Member of the 8th Arizona Territorial Legislature
- In office 1875–1875

Personal details
- Born: c. 1814 Washington, DC
- Died: November 1881 (aged 66–67) San Francisco
- Party: Democratic
- Profession: Politician, Businessman

= Gideon Brooke =

American politician (1814–1881)

Gideon Brooke (c. 1814 – November 1881) was an American politician and businessman who was a member of the 8th Arizona Territorial Legislature in 1875. He was a local businessman in Yavapai County, Arizona Territory and served on the Yavapai County Board of Supervisors from 1870 to 1873 and again in 1877–1878. In between, he represented Prescott in the legislature at the territory capital Tucson and was chairman of the Committee on Roads and Ferries.

==Background==

Brooke was born in Washington, DC in 1814 or 1819. He resided for some time in neighboring Prince George's County, Maryland. He operated a periodical store on Pennsylvania Avenue in Washington called The Literary Depot. It sold a variety of publications including books of literature and other topics including science, medicine, and religion.

==California Gold Rush==
In 1849, Brooke left for California in pursuit of riches during the gold rush. He was listed as vice-president of the Washington City and California Mining Association (WCCMA), a formal association of 63 individuals who joined together to make the journey to California as a group. The association, or company, had fourteen wagons built and outfitted with provisions for the trip which left on April 2, 1849 from Lafayette Square, adjacent to the White House. They proceeded to the portico of the White House, where Brooke, as one of the company officers, "exchanged courtesies" with President Zachary Taylor. The company then proceeded to the Baltimore & Ohio Railroad depot to travel by train to Cumberland, Maryland, overland to Brownsville, Pennsylvania and then by steamship to Pittsburgh where they stayed for several days until sailing on to Cincinnati, Ohio and then via the Ohio, Mississippi, and Missouri rivers to St. Louis, Missouri where they arrived on April 15. Leaving there on the 20th, passing through Kansas City, they reached St. Joseph, Missouri one week later from where they began the overland trip by mule and wagon. The company crossed the Missouri at Council Bluffs, Iowa and the wagon train, consisting of 13 wagons pulled by 72 mules and four oxen set off across the Great Plains, reaching California seven months later.

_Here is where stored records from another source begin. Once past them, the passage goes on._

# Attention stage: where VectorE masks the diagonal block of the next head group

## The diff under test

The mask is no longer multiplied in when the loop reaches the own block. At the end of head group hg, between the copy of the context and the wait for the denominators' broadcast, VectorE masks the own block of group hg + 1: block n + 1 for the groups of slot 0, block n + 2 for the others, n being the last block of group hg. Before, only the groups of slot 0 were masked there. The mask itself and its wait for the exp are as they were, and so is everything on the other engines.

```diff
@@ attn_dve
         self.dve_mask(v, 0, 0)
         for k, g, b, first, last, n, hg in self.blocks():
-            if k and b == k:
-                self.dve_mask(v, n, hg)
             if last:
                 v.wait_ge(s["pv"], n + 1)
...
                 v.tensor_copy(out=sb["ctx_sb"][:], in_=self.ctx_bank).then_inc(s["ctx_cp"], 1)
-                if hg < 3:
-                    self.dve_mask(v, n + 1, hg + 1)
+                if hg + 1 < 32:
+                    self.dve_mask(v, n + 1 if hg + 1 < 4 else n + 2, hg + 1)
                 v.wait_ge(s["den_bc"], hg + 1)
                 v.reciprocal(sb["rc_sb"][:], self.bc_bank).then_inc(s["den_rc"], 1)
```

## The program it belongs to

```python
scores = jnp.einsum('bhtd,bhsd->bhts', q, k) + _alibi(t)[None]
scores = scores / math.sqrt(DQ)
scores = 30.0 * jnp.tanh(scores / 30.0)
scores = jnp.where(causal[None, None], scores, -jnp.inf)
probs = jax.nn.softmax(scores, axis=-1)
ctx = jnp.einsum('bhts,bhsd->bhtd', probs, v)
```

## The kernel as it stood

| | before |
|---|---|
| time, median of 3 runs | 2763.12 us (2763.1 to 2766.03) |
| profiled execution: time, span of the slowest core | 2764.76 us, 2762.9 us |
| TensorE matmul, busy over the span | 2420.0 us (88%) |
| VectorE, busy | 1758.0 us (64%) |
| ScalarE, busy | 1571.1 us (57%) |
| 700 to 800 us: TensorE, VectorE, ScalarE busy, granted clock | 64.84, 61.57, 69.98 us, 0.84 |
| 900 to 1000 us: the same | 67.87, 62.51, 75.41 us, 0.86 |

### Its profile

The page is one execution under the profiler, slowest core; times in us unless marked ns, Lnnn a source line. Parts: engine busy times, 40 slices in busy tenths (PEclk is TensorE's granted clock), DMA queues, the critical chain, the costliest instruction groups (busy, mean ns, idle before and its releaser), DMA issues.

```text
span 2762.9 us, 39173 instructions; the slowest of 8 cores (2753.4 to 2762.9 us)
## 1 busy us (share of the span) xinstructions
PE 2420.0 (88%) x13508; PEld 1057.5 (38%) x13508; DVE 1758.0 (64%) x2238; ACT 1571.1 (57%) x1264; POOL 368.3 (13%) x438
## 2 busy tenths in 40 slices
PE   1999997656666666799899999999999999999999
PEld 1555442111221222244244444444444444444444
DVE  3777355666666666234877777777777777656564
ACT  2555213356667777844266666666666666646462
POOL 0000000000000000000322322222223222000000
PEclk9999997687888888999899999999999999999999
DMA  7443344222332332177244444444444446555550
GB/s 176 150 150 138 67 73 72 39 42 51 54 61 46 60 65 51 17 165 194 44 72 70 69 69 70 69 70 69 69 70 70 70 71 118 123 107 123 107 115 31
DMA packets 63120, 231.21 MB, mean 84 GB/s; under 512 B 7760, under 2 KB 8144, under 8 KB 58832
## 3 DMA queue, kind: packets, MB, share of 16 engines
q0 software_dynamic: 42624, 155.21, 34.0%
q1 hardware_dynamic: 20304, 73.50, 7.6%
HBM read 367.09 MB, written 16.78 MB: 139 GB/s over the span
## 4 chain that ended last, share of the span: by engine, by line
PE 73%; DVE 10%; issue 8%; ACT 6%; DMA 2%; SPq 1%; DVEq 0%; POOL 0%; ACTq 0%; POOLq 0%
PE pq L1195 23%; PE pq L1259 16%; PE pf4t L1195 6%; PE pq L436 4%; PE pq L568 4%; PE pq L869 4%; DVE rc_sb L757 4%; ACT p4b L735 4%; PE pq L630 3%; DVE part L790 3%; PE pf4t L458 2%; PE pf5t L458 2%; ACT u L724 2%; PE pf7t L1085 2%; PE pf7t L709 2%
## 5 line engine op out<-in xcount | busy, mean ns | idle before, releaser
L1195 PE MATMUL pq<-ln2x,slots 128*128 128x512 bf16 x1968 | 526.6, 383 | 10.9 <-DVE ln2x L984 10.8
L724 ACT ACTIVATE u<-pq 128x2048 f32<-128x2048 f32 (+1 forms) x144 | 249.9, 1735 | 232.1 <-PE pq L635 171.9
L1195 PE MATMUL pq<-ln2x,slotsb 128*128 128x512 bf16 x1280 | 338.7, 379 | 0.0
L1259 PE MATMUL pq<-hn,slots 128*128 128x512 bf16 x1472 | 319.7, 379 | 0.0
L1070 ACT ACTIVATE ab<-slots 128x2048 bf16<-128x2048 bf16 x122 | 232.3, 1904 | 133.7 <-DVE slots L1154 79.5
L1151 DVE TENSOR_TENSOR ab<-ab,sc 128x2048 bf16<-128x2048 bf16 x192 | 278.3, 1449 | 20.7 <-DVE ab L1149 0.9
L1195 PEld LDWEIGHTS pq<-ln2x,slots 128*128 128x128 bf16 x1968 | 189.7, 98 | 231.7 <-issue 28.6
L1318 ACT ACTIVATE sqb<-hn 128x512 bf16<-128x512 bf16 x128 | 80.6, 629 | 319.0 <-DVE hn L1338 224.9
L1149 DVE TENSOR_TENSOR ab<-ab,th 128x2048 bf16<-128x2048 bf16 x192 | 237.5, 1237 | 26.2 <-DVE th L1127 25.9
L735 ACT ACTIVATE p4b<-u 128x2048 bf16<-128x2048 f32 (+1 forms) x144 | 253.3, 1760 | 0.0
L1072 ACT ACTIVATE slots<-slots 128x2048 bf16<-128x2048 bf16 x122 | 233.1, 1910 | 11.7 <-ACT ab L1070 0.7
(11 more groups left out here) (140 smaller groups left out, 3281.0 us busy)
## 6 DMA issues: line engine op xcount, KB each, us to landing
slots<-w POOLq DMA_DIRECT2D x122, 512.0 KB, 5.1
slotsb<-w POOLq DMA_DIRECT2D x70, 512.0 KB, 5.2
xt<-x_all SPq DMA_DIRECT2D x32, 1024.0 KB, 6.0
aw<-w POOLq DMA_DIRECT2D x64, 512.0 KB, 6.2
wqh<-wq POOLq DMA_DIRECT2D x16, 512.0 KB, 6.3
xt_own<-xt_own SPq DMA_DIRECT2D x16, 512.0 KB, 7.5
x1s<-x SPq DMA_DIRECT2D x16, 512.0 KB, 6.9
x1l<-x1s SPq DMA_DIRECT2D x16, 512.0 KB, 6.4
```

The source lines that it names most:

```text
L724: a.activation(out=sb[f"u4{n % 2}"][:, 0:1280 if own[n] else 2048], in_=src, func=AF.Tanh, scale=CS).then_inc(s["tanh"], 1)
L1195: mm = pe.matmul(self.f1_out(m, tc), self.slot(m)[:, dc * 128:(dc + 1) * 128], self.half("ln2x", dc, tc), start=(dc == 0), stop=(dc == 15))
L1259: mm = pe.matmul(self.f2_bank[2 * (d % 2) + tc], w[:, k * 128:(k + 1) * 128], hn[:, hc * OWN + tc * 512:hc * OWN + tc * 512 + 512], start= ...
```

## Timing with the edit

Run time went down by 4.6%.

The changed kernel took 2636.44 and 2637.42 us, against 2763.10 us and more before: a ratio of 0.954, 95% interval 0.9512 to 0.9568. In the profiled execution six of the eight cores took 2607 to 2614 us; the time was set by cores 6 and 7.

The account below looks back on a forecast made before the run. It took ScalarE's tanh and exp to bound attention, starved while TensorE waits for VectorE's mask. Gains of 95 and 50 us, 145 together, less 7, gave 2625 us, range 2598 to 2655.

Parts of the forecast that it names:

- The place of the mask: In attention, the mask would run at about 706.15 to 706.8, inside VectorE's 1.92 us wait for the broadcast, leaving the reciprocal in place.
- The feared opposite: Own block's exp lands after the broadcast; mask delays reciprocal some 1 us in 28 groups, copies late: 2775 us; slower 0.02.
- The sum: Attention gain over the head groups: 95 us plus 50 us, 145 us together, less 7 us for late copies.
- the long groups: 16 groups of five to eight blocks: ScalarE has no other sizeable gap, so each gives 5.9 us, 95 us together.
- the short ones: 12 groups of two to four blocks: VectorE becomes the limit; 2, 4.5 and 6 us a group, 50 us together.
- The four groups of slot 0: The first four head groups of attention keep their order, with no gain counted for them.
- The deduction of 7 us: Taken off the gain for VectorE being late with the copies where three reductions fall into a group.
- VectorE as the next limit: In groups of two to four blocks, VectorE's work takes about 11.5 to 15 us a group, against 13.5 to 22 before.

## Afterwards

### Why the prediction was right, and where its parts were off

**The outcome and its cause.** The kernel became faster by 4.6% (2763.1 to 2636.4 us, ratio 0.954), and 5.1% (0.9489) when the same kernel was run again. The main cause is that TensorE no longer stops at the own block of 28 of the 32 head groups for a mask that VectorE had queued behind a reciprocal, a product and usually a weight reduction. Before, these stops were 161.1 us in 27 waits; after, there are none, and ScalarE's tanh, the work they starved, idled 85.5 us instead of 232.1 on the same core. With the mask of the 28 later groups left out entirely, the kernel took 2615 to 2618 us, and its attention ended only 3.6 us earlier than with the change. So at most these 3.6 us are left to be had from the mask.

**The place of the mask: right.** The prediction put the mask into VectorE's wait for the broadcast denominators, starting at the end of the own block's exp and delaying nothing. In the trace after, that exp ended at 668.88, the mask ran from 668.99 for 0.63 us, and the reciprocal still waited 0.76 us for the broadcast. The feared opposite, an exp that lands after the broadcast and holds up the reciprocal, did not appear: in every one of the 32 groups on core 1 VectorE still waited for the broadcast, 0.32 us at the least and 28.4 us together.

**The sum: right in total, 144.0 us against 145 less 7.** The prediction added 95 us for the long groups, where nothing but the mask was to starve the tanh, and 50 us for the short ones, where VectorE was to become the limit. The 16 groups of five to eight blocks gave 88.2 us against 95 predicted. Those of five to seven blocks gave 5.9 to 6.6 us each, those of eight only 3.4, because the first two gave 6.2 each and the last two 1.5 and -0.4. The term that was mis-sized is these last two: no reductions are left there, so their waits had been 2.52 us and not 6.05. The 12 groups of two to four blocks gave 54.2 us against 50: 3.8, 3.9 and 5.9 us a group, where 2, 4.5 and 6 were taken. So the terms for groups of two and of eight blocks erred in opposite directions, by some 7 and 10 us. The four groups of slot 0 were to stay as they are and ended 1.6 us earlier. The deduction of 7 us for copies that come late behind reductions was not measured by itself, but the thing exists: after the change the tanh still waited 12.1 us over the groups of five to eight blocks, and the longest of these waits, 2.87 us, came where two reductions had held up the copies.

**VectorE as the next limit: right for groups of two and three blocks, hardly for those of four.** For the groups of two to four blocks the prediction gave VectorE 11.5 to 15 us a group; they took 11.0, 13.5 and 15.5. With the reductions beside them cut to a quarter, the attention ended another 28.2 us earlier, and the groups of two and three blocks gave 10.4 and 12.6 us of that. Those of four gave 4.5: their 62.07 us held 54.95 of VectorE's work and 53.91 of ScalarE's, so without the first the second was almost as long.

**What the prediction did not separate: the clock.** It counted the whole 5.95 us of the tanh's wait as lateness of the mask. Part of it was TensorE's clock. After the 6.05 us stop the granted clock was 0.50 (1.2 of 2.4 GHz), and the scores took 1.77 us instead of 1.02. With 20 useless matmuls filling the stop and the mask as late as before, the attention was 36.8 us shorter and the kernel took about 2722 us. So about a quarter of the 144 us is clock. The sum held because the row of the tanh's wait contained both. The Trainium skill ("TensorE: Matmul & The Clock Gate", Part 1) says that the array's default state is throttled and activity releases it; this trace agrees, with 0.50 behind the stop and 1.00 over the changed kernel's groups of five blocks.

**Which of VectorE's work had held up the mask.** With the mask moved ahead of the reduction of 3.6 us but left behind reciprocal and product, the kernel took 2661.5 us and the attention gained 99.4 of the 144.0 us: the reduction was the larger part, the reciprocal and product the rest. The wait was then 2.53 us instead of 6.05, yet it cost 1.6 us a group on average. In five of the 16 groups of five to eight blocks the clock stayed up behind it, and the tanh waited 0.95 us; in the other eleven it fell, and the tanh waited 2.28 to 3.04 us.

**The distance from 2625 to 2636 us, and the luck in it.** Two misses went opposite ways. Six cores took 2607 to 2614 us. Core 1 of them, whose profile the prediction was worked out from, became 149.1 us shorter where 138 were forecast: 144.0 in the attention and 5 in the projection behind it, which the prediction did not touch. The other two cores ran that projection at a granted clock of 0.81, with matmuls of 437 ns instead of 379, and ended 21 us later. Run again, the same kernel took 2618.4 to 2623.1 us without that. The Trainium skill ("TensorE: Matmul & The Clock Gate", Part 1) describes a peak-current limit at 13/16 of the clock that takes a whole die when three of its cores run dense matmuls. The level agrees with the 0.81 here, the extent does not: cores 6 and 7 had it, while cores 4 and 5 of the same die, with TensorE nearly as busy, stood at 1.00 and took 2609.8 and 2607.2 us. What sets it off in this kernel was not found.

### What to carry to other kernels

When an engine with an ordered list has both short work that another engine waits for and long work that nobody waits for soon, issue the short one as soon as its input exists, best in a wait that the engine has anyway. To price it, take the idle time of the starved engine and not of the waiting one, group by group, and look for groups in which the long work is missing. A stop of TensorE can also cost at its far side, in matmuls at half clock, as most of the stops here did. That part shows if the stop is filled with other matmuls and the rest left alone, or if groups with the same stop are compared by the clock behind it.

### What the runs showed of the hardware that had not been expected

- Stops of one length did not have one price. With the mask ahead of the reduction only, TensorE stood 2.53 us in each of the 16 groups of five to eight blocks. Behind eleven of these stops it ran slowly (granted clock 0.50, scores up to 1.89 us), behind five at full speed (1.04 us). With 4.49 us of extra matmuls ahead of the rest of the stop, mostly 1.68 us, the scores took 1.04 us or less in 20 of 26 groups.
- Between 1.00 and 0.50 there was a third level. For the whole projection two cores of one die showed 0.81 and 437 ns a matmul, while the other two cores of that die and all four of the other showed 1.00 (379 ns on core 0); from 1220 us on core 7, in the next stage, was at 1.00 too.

In 1851, Brooke was reported to be in Marysville, California and neither he or any of the others from the WCCMA had yet "made fortunes".

==Arizona==
It is believed that Brooke arrived in the Arizona territory in 1862 or 1863, crossing into the territory over the Colorado River from California. He engaged in placer mining on Lynx Creek for five years.

In 1868, Brooke, along with partner Jacob Linn, purchased the Plaza Feed and Livery Stable from James D. Monihon, located on Goodwin Street, opposite the courthouse plaza. They operated under the name Plaza Feed and Sale Stable. Brooke became sole proprietor of the business in 1876.

Brooke first served as county supervisor from July 15, 1870 through December, 1873. He then was elected to the legislature in the November, 1874 election and served in that position in 1875. He ran again for county supervisor in 1876 and won, having received 416 of the 593 votes cast and was made chairman. He ran as a Democrat.

He was forced to resign from his term as county supervisor in 1878 due to ill health, after which he traveled to San Francisco to seek medical treatment for what he believed was rheumatism.
His health also forced him to sell his business for $8,000 which was reported to be a "bargain" price.

He died in November 1881 in San Francisco. His body was shipped to Prescott and was buried in an unmarked grave in Citizens Cemetery.

==Gravestone placement==
In 2017, the Yavapai Cemetery Association procured a grave marker under its three-year old "Marker Placement Program". The Yavapai County Board of Supervisors provided funding for the gravestone. A ceremony was held on November 8, 2017 to dedicate the gravestone and commemorate Brooke. The current Yavapai County Supervisors attended, as did the Prescott Corral of Westerners International, who provided funding for a grave marker for Jacob Linn. Linn was Brooke's business partner. Linn, a member of the Walker Party was one of the first to arrive in central Arizona in the spring of 1863. Linn died in 1876 in Brooke's home. Brooke and Linn's graves were adjacent.

==Family==
A brother, Henry H. Brooke, was a prosperous real estate broker in Baltimore, Maryland. A nephew, Robert W. Brooke was a farmer and member of the Maryland Legislature in 1894.